Ce sont les deux premiers ouvrages qui nous intéressent plus particulièrement ici. En effet le Dictionnaire Vilmorin de 1947 ne liste que 483 variétés, dont des obtentions récentes de Vilmorin, pour les espèces listées dans le tableau 1 contre 1 056 par exemple dans l’édition de 1925 des Plantes potagères. Les articles commencent par une description générale de l’espèce avec ses particularités botaniques et quelques conseils de culture (dates de semis, ennemis…) suivis par les descriptions des variétés. Les noms des variétés sont très généralement formés par une particularité morphologique et/ou une origine géographique : Artichaut gros vert de Laon, Aubergine blanche longue de Chine, Poireau jaune du Poitou, Betterave rouge ronde précoce… Le nom de la variété constitue parfois à lui seul une description, tel le Radis à forcer rond écarlate à bout blanc. Des synonymes des noms de variétés sont donnés ainsi que des noms en anglais, allemand, italien, hollandais…

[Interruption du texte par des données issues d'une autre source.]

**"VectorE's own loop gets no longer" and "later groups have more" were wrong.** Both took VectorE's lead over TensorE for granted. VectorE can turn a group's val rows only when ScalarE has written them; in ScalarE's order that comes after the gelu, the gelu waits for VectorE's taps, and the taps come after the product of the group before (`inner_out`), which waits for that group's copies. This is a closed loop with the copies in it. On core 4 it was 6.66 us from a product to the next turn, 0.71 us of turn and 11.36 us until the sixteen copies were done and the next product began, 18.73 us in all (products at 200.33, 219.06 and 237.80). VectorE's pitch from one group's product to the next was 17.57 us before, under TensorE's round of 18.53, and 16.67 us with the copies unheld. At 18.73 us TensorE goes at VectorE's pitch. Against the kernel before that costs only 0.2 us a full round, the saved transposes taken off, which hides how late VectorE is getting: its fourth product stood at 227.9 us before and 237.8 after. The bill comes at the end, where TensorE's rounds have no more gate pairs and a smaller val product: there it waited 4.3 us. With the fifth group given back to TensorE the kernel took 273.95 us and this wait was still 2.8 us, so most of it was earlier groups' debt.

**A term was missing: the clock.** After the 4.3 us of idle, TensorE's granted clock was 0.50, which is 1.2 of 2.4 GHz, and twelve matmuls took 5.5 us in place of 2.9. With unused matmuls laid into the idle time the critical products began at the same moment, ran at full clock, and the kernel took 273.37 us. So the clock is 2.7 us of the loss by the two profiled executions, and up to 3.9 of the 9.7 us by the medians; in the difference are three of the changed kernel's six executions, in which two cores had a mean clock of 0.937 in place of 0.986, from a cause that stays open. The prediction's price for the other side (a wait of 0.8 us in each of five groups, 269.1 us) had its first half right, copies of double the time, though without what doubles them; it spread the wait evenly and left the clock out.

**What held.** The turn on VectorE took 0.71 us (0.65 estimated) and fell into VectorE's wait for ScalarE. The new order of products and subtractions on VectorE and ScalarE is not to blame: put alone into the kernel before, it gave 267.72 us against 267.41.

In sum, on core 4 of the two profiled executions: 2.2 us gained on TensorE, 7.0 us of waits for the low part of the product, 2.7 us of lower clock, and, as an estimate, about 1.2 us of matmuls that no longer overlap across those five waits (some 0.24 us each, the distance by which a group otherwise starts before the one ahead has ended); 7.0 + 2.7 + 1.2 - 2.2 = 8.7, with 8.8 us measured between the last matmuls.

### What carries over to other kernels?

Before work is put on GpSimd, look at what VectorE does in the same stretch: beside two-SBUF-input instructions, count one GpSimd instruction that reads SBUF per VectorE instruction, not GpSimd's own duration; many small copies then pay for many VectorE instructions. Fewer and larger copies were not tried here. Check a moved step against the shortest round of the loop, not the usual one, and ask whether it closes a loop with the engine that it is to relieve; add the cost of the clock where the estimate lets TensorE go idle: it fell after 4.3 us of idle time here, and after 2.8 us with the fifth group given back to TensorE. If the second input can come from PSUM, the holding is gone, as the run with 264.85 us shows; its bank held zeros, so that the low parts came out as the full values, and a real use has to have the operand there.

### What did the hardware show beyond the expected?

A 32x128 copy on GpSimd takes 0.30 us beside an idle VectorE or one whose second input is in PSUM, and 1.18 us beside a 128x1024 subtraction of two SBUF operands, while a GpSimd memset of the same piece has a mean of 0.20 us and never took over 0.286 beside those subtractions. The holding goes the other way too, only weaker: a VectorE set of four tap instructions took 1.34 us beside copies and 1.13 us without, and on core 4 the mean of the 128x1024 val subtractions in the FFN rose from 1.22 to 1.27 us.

Un taux de renouvellement important

Ces ouvrages ne sont pas exhaustifs et des variétés existant au XIXsiècle peuvent ne pas être décrites. Inversement des variétés d’origine étrangère sont décrites (en particulier anglaises et américaines mais aussi allemandes) qui n’ont été que peu ou pas cultivées en France. Par ailleurs les nombreux synonymes peuvent rendre difficile le repérage et le suivi des variétés.

Les descriptions des variétés sont parfois assez longues avec un texte d’une dizaine de lignes (et généralement un dessin dans Les plantes potagères) ou bien font l’objet d’une notice plus courte. Le tableau 1 présente pour quelques espèces le nombre de variétés décrites avec un texte long ou court. Le taux de renouvellement des variétés est assez important[1]. Ainsi, pour les espèces présentées dans le tableau 1, sur un nombre total de 1 767 variétés citées au moins une fois, il n’y a que 252 variétés communes aux années 1856-1925. Entre les éditions de 1904 et de 1925, 284 variétés ne sont plus décrites et 208 sont nouvelles.

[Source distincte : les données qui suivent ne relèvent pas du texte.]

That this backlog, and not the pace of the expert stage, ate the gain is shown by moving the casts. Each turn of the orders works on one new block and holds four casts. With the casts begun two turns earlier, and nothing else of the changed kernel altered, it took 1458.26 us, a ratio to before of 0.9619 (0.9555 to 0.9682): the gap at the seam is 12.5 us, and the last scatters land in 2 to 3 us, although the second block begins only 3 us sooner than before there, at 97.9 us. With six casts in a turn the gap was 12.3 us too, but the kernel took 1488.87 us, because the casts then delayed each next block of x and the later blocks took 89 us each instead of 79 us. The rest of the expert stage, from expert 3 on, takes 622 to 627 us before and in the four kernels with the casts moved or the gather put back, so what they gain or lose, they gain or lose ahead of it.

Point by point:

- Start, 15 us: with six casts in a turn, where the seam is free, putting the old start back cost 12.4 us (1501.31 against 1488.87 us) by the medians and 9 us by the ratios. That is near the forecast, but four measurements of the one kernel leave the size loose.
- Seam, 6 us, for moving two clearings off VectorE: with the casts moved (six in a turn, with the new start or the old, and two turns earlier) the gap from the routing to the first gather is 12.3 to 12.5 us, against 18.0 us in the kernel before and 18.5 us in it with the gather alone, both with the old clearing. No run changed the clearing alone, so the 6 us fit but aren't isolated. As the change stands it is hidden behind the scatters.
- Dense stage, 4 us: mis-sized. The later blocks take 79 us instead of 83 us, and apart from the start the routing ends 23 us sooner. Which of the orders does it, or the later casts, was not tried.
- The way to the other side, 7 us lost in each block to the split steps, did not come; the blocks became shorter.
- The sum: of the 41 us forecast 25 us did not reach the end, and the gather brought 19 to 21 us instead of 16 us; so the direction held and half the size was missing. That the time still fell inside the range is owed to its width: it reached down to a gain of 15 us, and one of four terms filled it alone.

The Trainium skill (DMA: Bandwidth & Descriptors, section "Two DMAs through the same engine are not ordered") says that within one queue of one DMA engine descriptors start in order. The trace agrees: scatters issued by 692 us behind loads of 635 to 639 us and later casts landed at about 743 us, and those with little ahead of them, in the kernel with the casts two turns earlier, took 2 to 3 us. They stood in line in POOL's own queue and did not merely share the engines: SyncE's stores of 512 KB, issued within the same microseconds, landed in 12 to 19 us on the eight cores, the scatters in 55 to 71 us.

De nombreuses illustrations avec des descriptions précises – © D.R.

Le nombre de variétés décrites de haricot, d’oignon, de radis, de chou-fleur, de tomate est en augmentation régulière au cours du temps. D’autres espèces sont plus fluctuantes : chou à feuilles, laitue, melon. Enfin, certaines espèces sont relativement stables (carottes, chicorées, piment). Ce nombre de variétés ne préjuge pas du taux de renouvellement. Une analyse plus fine pourrait porter sur les types variétaux (haricots ou pois à rames par rapport aux nains, romaine et batavia par rapport à laitue beurre, frisée par rapport à scarole…).

Des ouvrages de référence

Ces ouvrages font encore aujourd’hui référence pour les variétés anciennes du XIXe et du début du XXsiècle. Les gestionnaires de ressources génétiques, les experts du GEVES lors de l’inscription au catalogue officiel de variétés du domaine public (variétés dites sans valeur intrinsèque ou variétés pour amateurs) utilisent ces précieuses sources d’informations.

Tableau 1. Nombre de variétés décrites avec une notice complète (entre parenthèses avec une description brève) de quelques espèces de plantes potagères dans trois ouvrages de Vilmorin-Andrieux et Cie.
Tableau 1. Nombre de variétés décrites avec une notice complète (entre parenthèses avec une description brève) de quelques espèces de plantes potagères dans trois ouvrages de Vilmorin-Andrieux et Cie.

 

Une obtention de Vilmorin : le melon ‘Védrantais’

Fruit de la variété de melon ‘Védrantais’ (obtention Vilmorin) dans le type Cantaloup Charentais © D.R.

La société Vilmorin est un important obtenteur de nouvelles variétés de plantes légumières. Par exemple dans le Dictionnaire Vilmorin des plantes potagères (1947) apparaissent, à côté des variétés locales traditionnelles, de nombreuses nouvelles variétés de cette société comme le ‘Cornichon vert de Massy’, le ‘Fraisier des quatre-saisons La Brillante’ ou le ‘Poireau géant de Verrières’. L’innovation variétale est une science ou un art dont les résultats sont difficilement prévisibles. Certaines obtentions ne sont pas des succès commerciaux alors que d’autres marquent le paysage variétal pendant une assez longue période. Ainsi en ce moment Vilmorin est le leader pour les variétés de carotte. Ce fut le cas dans les années 1960 avec la variété de melon ‘Védrantais’.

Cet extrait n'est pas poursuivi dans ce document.